How Property is Divided in Family Law

Family lawyers often assist couples during divorce proceedings in dividing their assets equitably and fairly, such as determining what assets belong to the couple individually and dealing with situations such as the commingling of separate and marital property.

Most states use either equitable distribution or community property laws when it comes to dividing assets, and most judges do not take fault into account when allocating these assets. For example, infidelity or financial misbehavior usually won’t be taken into consideration by judges when making their decisions.

Marital Property

Most states follow the rule of equitable distribution when it comes to dividing assets and debts in a divorce, meaning a judge will consider several factors when making their determination on what is fair in each circumstance and then allocate assets accordingly.

Typically speaking, any property acquired during marriage by either partner is considered marital property. There may be exceptions; for instance if one spouse obtained an asset prior to marrying without adding their name on it – generally that property would remain separate; but if its value increases through labor or investment from one of their spouses during the marriage then any increase could be treated as marital.

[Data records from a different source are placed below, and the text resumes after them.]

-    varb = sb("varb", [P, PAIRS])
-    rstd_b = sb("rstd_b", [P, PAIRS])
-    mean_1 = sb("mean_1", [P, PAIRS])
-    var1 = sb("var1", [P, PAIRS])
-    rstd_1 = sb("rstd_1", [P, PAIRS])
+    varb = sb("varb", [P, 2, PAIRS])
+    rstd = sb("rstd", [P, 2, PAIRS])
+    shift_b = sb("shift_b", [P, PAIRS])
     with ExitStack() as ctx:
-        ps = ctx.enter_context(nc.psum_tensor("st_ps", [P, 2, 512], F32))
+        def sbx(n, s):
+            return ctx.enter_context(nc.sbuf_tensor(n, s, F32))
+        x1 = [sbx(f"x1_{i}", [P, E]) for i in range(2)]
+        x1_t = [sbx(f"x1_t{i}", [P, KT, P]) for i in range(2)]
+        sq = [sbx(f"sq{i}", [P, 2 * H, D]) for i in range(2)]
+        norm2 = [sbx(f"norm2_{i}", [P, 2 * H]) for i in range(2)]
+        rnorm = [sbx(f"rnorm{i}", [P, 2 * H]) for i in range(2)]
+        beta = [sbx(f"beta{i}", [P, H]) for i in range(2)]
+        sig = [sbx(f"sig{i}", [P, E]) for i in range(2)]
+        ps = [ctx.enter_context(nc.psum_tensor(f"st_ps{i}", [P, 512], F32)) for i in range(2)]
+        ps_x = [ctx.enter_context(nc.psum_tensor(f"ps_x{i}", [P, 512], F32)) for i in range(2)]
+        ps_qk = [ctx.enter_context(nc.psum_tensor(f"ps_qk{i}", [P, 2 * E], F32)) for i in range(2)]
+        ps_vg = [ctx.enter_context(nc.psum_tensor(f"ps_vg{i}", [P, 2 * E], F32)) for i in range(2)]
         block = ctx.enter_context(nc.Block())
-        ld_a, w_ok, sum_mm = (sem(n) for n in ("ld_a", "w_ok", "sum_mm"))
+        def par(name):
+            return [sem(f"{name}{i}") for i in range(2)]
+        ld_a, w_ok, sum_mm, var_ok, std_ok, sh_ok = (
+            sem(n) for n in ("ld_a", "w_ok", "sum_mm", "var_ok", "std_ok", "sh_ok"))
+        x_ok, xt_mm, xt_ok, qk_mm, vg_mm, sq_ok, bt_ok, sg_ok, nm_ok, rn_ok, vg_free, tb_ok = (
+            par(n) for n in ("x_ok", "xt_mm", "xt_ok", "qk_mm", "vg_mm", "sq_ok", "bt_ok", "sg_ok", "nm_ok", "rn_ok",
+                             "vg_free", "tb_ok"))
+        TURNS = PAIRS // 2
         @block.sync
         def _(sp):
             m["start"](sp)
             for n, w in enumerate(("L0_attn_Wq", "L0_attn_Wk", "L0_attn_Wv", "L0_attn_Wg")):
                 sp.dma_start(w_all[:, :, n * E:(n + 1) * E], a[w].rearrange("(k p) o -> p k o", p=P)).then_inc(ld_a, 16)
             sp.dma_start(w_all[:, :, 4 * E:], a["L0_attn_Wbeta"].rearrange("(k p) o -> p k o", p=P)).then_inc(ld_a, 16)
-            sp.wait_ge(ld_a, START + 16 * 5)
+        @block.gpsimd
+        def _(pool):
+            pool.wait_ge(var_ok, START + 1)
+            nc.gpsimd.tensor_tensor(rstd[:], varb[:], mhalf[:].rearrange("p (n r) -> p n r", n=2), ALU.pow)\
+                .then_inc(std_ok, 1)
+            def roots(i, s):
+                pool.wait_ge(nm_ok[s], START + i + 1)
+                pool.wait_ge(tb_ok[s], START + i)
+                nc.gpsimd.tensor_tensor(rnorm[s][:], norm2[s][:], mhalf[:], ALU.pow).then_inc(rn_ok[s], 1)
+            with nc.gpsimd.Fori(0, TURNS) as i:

Prenuptial or postnuptial agreements can help couples protect certain assets from being considered marital; additionally, courts can award exclusive use and possession of certain separate properties like the family home to either partner.

Separate Property

As much as it would be ideal, couples are encouraged to come to an agreement on how they wish to divide their property, if this proves impossible a judge will take into consideration various types of assets when making this determination. New York courts typically consider:

Separate property includes gifts given directly to one spouse from non-spouses or others, inheritances, personal injury awards and trusts designated as separate in a prenuptial agreement – providing it contains clear language designating it as such – inheritances from non-spouses or others by non-spouses, inheritances from deceased relatives and trust assets that were designated separate prior to marriage, as well as gifts made directly between partners from relatives other than oneself and those designated separate during prenuptial agreements (and it might result in their incorporation). Failure to distinguish clearly between separate and marital property may cause its eventual incorporation into marital property by way of commingling and alteration by either party in terms of ownership by virtue of confusion, thus altering ownership boundaries between separate property ownership lines by merging.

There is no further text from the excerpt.